**What to produce**
For the entries below, repeat exactly each line starting with the one that contains "1. The hunks, in order." and going on through the one that contains "[128,1024] fp32, two", and no others.

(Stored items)
■ ■ ■ ■

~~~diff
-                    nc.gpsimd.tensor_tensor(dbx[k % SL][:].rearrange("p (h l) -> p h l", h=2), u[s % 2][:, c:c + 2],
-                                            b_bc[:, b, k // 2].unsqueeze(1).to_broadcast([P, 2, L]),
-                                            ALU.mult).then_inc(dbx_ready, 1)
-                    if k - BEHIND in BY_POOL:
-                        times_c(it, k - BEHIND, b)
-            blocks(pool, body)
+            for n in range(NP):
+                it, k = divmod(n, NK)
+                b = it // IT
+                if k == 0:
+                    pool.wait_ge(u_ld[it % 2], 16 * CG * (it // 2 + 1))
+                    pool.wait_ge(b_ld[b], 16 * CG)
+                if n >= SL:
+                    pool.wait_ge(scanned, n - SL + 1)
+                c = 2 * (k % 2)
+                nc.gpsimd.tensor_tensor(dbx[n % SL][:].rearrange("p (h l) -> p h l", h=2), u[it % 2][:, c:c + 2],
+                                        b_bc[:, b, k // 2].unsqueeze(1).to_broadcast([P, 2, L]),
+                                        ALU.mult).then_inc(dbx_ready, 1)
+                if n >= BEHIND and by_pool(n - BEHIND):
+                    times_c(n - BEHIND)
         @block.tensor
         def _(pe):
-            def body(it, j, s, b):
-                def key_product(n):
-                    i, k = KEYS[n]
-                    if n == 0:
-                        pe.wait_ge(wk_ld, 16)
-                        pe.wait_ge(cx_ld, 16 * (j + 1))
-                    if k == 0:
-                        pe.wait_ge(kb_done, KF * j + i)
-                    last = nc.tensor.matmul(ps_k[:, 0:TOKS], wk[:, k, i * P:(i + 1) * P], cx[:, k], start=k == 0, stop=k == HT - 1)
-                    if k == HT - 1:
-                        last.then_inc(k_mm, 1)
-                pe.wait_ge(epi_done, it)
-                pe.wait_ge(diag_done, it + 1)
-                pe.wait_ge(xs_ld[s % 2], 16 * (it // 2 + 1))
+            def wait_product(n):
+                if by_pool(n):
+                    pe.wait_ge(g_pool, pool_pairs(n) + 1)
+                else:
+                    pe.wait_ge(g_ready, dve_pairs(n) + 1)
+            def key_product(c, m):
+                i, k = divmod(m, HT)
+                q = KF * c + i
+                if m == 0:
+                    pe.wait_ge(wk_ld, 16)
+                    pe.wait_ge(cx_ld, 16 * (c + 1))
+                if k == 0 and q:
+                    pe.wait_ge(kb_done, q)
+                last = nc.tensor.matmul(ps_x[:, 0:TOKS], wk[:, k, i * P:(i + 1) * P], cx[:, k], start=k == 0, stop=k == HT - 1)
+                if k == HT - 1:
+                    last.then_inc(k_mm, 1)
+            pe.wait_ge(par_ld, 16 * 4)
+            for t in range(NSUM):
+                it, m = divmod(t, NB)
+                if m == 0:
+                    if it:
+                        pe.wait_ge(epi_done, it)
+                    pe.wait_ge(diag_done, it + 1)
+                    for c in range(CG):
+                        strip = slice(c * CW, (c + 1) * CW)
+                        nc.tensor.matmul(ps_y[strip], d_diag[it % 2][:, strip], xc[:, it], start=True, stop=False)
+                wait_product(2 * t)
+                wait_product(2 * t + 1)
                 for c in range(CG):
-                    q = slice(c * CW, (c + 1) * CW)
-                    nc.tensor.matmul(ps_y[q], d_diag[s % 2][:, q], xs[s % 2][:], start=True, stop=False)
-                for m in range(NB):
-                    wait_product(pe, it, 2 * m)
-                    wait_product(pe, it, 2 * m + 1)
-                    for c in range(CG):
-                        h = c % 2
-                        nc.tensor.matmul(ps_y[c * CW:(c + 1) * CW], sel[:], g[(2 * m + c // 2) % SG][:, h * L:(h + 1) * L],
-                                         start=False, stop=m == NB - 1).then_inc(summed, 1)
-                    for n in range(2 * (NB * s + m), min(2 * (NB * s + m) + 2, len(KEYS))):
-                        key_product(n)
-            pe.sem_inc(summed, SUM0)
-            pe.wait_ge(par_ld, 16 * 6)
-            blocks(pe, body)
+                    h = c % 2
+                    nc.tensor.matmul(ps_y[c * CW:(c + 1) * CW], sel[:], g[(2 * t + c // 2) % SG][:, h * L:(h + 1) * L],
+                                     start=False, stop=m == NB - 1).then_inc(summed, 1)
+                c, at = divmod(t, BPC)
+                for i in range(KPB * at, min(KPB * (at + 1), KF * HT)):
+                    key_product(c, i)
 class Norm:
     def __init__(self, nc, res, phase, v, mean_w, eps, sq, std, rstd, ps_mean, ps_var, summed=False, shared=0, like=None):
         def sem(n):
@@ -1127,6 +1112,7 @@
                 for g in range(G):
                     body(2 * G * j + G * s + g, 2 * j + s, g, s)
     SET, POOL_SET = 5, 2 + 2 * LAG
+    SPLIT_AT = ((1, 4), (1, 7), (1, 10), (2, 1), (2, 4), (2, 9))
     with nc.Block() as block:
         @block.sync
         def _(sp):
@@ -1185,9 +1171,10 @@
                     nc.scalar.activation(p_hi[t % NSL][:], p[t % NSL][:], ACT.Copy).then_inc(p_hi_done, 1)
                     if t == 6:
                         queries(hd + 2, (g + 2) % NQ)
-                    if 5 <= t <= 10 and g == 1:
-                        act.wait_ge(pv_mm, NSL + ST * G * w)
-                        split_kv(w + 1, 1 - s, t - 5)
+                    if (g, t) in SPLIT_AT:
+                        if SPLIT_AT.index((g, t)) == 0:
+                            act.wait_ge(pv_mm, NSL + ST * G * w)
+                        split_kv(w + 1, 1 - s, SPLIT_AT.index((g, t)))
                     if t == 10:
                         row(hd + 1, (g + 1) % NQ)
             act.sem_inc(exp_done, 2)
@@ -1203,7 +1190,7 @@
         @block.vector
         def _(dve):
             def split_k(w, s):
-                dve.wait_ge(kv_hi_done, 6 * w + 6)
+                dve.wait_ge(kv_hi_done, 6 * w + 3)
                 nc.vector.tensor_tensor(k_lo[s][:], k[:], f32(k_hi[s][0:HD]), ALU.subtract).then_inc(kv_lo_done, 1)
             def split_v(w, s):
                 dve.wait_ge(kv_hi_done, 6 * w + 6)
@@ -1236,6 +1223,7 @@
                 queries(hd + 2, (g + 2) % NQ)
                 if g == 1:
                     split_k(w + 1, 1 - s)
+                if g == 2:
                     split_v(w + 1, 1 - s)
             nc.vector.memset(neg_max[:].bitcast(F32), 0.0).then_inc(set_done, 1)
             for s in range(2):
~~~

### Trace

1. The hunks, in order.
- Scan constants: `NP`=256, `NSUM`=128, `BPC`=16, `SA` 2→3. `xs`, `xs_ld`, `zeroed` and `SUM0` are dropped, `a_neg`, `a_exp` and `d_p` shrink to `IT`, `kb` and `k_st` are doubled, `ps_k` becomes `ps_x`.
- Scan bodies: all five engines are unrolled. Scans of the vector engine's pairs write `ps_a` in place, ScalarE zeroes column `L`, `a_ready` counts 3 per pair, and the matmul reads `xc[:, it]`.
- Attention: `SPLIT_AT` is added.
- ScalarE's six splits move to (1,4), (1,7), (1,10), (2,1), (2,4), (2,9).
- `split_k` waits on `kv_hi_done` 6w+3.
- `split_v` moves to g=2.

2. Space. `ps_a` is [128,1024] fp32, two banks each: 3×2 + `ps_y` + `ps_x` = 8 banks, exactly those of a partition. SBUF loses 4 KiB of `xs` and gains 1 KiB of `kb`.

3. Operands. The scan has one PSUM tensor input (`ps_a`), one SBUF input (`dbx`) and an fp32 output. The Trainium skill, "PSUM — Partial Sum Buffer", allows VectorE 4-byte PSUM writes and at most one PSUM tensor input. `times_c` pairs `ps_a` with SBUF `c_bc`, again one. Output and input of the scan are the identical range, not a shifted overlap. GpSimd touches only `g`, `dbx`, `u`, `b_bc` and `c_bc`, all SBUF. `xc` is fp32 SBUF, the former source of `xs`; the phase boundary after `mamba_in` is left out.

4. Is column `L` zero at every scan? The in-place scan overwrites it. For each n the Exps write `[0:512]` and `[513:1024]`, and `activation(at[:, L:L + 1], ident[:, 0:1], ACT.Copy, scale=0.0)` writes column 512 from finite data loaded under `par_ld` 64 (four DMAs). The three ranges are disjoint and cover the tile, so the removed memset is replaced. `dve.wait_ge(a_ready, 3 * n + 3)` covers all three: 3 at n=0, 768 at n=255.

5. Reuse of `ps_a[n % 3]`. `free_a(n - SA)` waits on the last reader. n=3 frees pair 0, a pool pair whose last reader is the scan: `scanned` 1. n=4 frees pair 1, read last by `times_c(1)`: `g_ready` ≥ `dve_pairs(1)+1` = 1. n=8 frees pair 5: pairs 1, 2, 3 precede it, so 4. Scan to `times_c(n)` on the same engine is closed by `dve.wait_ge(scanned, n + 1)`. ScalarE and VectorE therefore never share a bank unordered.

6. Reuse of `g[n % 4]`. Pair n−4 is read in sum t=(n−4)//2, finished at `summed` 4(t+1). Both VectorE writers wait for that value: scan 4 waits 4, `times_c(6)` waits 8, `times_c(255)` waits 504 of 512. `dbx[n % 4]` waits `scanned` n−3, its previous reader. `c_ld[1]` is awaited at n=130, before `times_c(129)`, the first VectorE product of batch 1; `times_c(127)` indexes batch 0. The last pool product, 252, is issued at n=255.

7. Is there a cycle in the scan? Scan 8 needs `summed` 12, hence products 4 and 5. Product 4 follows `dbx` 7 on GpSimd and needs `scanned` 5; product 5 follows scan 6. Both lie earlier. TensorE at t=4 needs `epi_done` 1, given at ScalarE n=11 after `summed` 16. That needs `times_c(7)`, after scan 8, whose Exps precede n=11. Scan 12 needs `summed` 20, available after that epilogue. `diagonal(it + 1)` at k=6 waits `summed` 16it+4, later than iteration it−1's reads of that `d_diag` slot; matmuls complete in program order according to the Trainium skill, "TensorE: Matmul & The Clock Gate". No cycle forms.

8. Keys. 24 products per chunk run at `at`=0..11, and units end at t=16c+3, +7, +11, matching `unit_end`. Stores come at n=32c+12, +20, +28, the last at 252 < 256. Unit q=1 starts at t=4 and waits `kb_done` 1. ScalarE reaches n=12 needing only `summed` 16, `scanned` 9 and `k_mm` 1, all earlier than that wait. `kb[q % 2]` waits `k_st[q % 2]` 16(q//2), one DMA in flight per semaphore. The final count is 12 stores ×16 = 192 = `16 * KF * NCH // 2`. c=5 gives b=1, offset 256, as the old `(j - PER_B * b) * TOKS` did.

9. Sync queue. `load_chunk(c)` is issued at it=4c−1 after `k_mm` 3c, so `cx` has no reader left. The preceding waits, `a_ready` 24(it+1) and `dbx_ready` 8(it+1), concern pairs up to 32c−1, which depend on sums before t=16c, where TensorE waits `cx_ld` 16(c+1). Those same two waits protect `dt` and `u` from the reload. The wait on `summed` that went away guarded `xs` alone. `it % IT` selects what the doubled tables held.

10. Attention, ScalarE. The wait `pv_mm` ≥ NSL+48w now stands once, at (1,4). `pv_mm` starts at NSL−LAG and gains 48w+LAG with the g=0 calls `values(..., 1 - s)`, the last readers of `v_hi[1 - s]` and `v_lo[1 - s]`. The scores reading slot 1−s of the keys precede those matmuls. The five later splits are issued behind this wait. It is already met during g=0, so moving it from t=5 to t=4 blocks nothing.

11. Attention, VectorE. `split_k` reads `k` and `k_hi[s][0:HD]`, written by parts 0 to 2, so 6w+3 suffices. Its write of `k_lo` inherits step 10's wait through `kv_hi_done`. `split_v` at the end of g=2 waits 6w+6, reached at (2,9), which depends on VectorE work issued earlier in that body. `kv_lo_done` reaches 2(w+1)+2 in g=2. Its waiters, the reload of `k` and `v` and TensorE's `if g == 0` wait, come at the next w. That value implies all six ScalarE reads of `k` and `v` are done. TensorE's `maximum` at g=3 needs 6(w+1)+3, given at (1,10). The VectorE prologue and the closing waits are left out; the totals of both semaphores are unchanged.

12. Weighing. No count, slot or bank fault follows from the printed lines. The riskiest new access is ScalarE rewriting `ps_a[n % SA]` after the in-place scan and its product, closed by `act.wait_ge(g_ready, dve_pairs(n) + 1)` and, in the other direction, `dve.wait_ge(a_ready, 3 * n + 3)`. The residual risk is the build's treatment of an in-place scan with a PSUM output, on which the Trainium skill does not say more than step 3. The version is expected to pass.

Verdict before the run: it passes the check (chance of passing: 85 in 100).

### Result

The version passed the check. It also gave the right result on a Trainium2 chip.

■ ■ ■ ■

**Solution to this exercise**
1. The hunks, in order.
- Scan constants: `NP`=256, `NSUM`=128, `BPC`=16, `SA` 2→3. `xs`, `xs_ld`, `zeroed` and `SUM0` are dropped, `a_neg`, `a_exp` and `d_p` shrink to `IT`, `kb` and `k_st` are doubled, `ps_k` becomes `ps_x`.
- Scan bodies: all five engines are unrolled. Scans of the vector engine's pairs write `ps_a` in place, ScalarE zeroes column `L`, `a_ready` counts 3 per pair, and the matmul reads `xc[:, it]`.
- Attention: `SPLIT_AT` is added.
- ScalarE's six splits move to (1,4), (1,7), (1,10), (2,1), (2,4), (2,9).
- `split_k` waits on `kv_hi_done` 6w+3.
- `split_v` moves to g=2.

2. Space. `ps_a` is [128,1024] fp32, two banks each: 3×2 + `ps_y` + `ps_x` = 8 banks, exactly those of a partition. SBUF loses 4 KiB of `xs` and gains 1 KiB of `kb`.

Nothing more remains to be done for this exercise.